As lutas corporais entre operários e repressão em A greve, a cosntelação de atrações na seqüencia da escadaria de Odessa em Potemkim, a seqüencia da procissão e da chegada da desnatadeira para os camponeses de O velho e o novo são exemplos de sua [de Eisenstein] estratégia apoiada na emoção. Ele não recusa os processos de dramatização e manipulação dos sentimentos que a cultura burguesa a partir do século XVIII colocou à disposição do espetáculo dirigido a um público plebeu, se não operário (a partir do século XIX) (XAVIER, 2006, p.362).

Sua posição difere da de Vertov e da de outros artistas pela liberdade como se apropria das expressões da cultura clássica articulando-as aos dispositivos do teatro moderno. Estudioso da arte renascentista e influenciado pelo teatro burguês, sua busca é por uma nova conexão entre o sensível e o inteligível, a imagem e o conceito. Na dissolução dessas dicotomias, me parece, essa busca estar próxima do que propõe o pensamento benjaminiano no tocante às quebras de binarismos e quando reconhece uma constelação revolucionária entre o presente e o passado.
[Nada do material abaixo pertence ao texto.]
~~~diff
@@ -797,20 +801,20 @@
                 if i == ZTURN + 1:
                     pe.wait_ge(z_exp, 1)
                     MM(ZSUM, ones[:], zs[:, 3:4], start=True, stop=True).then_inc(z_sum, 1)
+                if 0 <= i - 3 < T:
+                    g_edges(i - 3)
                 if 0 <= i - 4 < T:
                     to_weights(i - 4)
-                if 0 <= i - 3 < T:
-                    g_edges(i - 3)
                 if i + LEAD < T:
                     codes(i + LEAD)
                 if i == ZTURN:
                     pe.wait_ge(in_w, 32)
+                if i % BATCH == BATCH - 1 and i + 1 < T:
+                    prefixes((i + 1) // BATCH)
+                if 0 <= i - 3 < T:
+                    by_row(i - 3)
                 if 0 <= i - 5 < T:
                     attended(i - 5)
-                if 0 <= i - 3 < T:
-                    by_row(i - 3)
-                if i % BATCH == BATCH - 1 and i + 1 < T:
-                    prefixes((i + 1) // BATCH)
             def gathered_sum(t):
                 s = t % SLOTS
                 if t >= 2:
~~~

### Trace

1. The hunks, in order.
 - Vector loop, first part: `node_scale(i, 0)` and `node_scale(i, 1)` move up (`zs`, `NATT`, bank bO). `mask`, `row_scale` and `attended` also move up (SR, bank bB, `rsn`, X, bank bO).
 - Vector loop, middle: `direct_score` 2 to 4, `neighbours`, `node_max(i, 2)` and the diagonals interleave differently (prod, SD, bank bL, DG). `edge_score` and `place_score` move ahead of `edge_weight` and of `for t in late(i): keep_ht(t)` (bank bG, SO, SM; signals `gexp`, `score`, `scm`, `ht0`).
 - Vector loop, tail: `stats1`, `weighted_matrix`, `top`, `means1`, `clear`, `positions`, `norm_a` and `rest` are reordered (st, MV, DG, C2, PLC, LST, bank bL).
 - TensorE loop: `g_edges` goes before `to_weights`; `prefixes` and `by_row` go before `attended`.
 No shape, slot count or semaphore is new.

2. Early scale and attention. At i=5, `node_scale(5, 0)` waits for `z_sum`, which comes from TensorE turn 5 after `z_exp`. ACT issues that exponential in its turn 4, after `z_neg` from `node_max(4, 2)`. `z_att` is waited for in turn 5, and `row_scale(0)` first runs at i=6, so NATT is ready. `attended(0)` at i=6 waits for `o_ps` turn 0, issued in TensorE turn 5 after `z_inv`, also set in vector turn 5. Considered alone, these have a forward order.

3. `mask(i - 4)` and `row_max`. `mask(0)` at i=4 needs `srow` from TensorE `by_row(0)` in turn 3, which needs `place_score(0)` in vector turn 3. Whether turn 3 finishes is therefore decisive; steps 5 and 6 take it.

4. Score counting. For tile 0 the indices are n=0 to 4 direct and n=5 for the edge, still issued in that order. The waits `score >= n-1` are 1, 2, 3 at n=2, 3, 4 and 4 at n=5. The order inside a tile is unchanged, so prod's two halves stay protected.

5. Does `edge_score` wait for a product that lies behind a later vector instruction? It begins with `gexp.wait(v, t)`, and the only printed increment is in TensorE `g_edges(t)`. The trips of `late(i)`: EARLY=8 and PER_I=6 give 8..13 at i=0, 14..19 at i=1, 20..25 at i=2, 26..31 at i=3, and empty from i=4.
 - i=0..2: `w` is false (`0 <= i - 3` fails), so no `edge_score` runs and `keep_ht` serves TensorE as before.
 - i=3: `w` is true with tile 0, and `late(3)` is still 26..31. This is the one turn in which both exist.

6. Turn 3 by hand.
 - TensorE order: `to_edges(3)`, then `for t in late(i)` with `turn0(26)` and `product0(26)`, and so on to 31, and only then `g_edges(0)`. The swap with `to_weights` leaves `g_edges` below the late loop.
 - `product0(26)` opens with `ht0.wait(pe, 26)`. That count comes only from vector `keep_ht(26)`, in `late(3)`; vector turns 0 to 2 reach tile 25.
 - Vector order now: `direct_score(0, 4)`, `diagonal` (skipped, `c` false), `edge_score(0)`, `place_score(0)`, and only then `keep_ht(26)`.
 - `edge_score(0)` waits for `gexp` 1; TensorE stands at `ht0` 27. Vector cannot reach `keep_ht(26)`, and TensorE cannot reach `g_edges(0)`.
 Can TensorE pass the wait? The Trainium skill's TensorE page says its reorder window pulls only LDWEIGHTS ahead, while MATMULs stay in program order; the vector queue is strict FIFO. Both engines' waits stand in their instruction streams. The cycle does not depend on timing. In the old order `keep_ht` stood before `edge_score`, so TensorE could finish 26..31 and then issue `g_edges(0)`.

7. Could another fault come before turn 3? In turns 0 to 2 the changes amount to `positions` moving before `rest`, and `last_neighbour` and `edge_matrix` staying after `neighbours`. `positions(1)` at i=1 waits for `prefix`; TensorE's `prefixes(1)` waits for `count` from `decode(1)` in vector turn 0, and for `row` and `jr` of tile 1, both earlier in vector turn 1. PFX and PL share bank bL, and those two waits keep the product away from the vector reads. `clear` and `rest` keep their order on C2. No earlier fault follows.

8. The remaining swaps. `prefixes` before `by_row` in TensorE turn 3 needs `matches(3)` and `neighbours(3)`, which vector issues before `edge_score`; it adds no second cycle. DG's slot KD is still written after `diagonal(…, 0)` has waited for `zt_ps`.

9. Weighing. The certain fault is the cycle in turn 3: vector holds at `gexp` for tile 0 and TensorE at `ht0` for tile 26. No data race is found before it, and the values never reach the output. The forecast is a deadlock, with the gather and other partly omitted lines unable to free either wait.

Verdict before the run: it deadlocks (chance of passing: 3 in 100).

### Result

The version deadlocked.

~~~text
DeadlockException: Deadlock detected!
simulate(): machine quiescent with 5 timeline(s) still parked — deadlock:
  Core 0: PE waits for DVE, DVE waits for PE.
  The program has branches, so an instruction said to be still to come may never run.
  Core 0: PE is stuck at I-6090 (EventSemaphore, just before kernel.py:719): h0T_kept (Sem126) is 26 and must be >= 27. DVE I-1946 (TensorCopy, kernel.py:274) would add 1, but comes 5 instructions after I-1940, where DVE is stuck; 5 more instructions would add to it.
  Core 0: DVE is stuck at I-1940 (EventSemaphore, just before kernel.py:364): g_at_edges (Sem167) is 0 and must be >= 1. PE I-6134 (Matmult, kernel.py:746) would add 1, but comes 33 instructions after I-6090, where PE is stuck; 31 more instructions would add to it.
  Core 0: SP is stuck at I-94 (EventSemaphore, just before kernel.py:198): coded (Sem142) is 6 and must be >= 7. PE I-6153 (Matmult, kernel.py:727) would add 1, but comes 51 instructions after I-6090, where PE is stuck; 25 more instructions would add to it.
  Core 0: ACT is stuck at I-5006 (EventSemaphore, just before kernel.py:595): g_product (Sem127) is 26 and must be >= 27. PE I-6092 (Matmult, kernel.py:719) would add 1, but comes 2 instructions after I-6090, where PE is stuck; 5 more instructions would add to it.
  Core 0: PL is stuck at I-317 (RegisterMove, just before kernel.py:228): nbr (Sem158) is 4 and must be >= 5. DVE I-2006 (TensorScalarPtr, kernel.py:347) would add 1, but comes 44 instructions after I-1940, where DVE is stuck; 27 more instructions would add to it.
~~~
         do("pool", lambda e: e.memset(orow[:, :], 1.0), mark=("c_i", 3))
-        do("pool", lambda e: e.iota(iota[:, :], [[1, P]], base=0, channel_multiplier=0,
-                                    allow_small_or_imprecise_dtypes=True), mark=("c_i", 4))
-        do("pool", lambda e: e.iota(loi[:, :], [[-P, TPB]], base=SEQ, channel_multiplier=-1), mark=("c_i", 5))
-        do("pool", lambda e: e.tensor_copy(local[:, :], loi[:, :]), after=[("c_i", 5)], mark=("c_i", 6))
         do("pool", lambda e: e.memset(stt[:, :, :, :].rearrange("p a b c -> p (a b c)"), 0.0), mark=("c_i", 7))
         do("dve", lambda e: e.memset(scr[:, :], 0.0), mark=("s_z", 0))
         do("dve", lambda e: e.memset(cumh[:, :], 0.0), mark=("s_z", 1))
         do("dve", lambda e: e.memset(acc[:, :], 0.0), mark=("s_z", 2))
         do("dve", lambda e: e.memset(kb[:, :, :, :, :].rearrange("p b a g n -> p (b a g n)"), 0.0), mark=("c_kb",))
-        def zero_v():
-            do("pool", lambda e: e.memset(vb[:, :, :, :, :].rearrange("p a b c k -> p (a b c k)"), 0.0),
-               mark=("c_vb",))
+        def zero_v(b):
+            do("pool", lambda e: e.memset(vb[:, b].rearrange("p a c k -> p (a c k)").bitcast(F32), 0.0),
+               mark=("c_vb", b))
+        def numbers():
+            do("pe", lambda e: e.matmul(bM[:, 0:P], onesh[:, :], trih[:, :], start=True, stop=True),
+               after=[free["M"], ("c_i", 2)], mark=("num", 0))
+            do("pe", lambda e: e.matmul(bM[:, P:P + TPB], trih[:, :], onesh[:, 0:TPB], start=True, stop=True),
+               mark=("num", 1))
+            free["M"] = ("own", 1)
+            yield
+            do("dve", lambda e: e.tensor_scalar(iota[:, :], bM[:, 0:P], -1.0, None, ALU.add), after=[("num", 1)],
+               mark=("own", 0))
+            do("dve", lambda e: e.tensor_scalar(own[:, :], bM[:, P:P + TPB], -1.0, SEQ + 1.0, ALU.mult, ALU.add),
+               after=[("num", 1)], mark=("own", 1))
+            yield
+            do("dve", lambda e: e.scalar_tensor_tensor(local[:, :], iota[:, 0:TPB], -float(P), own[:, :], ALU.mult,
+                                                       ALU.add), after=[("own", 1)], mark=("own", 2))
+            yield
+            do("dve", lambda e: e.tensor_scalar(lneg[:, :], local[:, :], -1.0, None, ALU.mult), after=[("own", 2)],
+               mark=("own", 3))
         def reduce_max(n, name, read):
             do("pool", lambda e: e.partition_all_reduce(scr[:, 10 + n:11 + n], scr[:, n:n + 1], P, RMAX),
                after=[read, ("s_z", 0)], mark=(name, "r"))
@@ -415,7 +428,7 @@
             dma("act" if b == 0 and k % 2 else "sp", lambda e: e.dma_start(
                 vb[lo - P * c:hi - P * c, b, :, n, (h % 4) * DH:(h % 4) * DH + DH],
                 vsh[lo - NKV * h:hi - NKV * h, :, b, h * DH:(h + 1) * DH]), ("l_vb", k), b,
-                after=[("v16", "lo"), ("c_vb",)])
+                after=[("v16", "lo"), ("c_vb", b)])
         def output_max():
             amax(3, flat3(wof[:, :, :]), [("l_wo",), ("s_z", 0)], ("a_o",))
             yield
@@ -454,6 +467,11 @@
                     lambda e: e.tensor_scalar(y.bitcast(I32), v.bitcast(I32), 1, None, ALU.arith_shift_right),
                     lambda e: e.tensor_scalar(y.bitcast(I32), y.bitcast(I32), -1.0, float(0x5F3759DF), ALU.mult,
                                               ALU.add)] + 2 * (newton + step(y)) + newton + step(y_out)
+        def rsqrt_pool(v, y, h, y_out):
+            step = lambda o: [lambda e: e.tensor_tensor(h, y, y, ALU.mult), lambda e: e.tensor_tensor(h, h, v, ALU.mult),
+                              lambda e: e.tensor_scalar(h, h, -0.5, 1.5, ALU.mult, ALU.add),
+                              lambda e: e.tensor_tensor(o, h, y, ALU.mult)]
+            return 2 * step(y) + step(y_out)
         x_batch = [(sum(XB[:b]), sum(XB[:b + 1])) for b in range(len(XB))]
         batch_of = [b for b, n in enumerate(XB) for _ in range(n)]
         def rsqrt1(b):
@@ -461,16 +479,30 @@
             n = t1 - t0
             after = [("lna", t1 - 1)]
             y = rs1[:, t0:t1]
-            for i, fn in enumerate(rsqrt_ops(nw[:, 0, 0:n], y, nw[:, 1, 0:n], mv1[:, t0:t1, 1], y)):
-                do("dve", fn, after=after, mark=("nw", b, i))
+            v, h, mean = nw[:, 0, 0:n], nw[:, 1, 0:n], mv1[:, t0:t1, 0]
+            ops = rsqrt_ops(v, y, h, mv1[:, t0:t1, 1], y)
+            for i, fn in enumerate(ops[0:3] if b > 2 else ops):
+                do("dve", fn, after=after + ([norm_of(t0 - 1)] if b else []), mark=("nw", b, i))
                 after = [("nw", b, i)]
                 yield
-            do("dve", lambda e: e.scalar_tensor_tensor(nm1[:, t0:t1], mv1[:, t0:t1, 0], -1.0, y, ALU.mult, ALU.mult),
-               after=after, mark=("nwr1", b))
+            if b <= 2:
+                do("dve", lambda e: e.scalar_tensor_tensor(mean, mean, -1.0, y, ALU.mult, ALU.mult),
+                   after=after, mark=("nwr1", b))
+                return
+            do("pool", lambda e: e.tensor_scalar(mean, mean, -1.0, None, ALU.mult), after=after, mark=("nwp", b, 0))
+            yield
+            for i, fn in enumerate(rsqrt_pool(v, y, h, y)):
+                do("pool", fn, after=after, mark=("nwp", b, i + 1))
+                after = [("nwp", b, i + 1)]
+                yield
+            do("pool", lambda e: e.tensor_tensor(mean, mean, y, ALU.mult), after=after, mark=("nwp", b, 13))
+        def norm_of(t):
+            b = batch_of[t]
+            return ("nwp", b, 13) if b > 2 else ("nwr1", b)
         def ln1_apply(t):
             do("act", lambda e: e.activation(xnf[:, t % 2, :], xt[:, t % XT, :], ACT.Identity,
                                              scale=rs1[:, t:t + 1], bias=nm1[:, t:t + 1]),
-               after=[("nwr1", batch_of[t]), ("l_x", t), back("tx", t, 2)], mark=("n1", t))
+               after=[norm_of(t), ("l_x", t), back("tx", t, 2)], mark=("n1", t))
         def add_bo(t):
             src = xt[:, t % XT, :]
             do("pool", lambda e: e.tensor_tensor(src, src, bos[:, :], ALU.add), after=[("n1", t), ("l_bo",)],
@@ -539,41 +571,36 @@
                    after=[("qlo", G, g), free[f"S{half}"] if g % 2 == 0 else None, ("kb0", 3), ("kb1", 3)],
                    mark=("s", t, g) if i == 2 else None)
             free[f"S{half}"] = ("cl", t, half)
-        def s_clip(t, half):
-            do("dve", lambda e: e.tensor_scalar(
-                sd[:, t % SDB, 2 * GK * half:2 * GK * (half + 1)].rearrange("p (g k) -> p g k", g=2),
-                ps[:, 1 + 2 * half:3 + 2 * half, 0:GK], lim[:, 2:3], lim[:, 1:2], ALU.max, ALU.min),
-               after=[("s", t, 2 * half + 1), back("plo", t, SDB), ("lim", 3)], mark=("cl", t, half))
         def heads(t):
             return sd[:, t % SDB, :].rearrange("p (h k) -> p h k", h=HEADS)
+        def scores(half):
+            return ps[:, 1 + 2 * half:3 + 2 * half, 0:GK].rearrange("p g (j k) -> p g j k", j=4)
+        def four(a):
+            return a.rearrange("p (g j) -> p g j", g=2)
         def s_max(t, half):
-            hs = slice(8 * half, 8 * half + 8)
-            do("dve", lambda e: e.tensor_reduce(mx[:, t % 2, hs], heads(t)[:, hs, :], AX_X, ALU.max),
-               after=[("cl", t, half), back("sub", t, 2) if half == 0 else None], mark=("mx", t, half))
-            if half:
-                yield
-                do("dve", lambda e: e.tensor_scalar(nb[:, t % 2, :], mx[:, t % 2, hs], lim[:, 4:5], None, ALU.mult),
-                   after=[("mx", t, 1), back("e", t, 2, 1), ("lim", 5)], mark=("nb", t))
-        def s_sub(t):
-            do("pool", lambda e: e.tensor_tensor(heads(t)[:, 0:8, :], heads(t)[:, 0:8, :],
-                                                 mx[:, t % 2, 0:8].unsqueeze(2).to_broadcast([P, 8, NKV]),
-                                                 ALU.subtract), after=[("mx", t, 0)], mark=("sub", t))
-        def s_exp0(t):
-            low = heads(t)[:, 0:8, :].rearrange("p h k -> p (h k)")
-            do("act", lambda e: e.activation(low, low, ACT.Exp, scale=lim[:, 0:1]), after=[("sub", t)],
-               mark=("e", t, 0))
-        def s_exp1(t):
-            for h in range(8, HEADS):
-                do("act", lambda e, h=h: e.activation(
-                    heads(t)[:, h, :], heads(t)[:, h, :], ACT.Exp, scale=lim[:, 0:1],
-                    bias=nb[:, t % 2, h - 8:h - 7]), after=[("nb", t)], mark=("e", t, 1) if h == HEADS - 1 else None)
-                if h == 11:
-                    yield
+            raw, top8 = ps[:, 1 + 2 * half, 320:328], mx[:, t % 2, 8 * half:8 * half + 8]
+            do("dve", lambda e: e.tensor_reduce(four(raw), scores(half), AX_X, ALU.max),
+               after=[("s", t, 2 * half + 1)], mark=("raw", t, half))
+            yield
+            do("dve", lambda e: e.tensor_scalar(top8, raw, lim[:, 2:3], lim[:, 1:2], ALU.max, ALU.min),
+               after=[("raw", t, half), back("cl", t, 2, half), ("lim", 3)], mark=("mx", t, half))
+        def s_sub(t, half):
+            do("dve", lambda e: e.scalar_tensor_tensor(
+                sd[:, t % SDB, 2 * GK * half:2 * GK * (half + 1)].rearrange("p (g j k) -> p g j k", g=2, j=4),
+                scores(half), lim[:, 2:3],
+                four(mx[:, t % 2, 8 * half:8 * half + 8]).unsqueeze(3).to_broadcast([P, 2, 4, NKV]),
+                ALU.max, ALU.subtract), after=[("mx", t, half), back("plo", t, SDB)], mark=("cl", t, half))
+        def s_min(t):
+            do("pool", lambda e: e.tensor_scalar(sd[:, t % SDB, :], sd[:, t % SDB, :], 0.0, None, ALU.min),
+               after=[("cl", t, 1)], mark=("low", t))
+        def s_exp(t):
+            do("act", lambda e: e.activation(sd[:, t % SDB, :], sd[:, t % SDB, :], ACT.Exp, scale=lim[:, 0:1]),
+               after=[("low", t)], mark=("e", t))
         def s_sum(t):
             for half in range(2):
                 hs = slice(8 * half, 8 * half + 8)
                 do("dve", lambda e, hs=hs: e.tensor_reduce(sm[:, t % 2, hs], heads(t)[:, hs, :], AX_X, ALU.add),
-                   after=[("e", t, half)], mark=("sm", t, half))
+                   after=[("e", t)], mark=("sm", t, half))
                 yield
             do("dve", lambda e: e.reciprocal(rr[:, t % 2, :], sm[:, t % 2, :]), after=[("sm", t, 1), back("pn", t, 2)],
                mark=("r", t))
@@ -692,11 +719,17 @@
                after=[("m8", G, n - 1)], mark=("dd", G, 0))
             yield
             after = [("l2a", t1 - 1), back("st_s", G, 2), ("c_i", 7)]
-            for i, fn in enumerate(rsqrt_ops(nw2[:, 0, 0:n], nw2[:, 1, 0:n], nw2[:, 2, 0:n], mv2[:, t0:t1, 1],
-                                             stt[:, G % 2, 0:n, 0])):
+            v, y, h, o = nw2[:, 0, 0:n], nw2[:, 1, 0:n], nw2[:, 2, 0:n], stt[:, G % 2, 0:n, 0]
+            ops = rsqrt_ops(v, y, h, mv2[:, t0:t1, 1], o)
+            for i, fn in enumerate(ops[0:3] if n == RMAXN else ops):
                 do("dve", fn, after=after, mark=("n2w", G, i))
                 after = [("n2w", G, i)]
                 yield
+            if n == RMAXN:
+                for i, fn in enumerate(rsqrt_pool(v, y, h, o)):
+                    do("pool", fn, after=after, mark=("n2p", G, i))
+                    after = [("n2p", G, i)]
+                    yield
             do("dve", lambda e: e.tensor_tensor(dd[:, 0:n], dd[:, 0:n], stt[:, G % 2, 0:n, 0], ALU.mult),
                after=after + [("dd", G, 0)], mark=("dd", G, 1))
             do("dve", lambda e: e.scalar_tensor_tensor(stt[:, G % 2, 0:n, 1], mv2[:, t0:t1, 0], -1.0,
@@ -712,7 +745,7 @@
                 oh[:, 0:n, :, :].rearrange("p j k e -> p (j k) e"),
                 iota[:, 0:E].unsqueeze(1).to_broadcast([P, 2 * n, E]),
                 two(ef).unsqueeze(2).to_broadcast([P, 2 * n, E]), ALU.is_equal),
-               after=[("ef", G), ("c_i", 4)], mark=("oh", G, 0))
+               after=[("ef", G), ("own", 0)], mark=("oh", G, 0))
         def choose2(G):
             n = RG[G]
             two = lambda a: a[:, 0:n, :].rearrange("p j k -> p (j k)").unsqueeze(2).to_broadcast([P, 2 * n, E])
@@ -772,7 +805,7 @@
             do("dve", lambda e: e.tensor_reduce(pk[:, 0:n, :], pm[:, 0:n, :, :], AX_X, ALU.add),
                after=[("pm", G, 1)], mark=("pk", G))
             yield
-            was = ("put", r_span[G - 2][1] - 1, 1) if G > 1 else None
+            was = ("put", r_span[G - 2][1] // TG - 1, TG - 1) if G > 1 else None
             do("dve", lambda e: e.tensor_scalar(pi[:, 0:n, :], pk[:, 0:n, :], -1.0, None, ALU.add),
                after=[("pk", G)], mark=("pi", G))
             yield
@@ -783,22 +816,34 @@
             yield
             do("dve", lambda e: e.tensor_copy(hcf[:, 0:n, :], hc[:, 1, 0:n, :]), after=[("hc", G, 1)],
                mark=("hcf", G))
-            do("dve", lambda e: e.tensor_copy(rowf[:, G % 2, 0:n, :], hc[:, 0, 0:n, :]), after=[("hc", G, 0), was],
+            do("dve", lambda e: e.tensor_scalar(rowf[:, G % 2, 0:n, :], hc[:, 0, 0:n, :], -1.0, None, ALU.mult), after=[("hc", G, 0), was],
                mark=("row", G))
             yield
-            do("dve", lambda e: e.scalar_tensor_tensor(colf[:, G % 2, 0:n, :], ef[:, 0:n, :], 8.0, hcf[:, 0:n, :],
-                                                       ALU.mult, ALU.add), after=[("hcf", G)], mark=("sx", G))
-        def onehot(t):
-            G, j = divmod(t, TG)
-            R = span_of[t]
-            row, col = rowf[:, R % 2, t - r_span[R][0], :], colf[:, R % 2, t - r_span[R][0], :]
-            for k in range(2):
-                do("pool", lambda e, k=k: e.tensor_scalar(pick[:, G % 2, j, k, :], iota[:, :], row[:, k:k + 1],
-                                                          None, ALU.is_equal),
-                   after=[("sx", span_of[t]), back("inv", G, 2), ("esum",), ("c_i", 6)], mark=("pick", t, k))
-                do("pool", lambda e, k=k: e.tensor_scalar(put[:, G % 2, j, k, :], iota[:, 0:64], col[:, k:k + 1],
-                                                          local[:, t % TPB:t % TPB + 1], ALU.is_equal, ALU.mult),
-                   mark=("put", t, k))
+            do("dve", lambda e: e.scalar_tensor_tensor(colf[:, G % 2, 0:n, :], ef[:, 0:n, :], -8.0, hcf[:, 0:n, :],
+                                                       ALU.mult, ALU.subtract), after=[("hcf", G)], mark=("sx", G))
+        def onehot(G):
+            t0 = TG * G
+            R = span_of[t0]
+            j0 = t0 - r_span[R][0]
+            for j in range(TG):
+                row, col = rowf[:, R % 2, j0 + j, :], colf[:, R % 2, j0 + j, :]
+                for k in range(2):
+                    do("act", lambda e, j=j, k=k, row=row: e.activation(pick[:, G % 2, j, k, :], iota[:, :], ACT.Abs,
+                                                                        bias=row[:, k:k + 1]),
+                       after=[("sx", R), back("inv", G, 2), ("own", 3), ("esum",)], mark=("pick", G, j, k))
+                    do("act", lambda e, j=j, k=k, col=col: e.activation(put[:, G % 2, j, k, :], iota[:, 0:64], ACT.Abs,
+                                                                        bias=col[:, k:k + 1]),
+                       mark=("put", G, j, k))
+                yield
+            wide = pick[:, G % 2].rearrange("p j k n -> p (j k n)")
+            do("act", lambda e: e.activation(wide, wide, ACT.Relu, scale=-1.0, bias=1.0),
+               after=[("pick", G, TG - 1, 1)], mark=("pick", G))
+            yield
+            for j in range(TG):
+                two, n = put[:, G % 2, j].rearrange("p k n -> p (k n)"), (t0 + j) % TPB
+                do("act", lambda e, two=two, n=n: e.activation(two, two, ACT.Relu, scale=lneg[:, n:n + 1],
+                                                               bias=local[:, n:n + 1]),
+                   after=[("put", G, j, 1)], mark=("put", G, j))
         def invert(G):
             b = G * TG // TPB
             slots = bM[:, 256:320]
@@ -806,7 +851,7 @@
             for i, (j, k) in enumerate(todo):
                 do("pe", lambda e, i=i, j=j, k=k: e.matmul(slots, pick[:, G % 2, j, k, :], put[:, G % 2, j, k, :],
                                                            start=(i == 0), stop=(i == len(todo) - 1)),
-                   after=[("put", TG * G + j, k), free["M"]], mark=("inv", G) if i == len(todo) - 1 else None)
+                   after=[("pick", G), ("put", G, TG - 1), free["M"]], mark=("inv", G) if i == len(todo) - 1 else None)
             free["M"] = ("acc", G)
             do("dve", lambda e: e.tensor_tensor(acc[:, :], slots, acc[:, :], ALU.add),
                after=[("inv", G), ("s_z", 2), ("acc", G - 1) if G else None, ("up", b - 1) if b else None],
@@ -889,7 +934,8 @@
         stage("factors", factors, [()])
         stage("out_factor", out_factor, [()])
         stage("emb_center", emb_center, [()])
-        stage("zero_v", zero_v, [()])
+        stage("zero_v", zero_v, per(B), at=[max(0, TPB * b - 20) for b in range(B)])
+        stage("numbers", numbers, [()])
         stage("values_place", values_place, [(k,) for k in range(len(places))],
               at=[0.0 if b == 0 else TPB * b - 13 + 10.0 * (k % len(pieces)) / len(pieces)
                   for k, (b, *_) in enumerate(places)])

Ao contrario do moderno “avançar sempre”, esse continun que alavanca o pensamento do progresso na arte e nas concepções ideológicas do início do século XX, o tempo em Eisenstein é outro: é o descontinun. O cineasta não vê a possibilidade de não estarem articulados a tradição e a modernidade no tempo presente. Nessa articulação a linearidade do tempo é quebrada e são postos em conflito sentidos antagônicos. Como o anjo benjaminiano o cineasta russo não vira as costas para o passado, vai trabalhar com o caos e com os cacos, ruínas de sua época, um presente “carregado de ‘agoras’” (BENJAMIN, 1992, p.166). Nesses espaços descontínuos, como diria o indiano Homi Bhabha, surgem entre-lugares, algumas intertextualidades, como no filme O Encouraçado Potemkim, na famosa seqüencia da escadaria de Odessa, quando uma mulher do povo carregando nos braços seu filho morto, depois de ter sido pisoteado no massacre, se dirige à guarda czarista desesperadamente em um apelo aos seus sentimentos. Em uma citação à Pietá de Michelângelo, os gestos da personagem confrontam o espectador com uma situação na qual um forte simbolismo religioso marca, de forma dialética, tanto a posição dos opressores quanto a dos oprimidos na cena. Aqui, a expressão da arte renascentista está reinscrita em uma outra constelação histórica, ganhando outros significados.

Em Uma aproximação dialética à forma cinematográfica (1929), também conhecido como A dramaturgia do filme, Eisenstein tenta conciliar o pensamento inspirado na dialética marxista com a militância construtivista. Mas em um momento posterior, a montagem, em sua natureza espetacular e impactante, ganha um caráter associativo. Até alcançar alguns desdobramentos e chegar ao chamado “cinema intelectual”, deslocando a montagem do terreno da ação para o terreno da significação. Com a descontinuidade busca-se filmar o invisível. Desse modo, os filmes de Eisenstein ganham uma complexidade que os torna menos didáticos, as dificuldades de entendimento dos filmes multiplicam-se entre o público, e as autoridades passam a demonstrar o seu descontentamento apontando a abundância de metáforas abstratas como fator que diminuía a mensagem e o conteúdo propagandístico. Eisenstein foi duramente criticado e perseguido pelo governo de Stalin, após a morte de Lenin e a queda de Lunacharsky. Algumas de suas obras foram proibidas como O Encouraçado Potemkim (1925) e Ivan o Terrível (1946).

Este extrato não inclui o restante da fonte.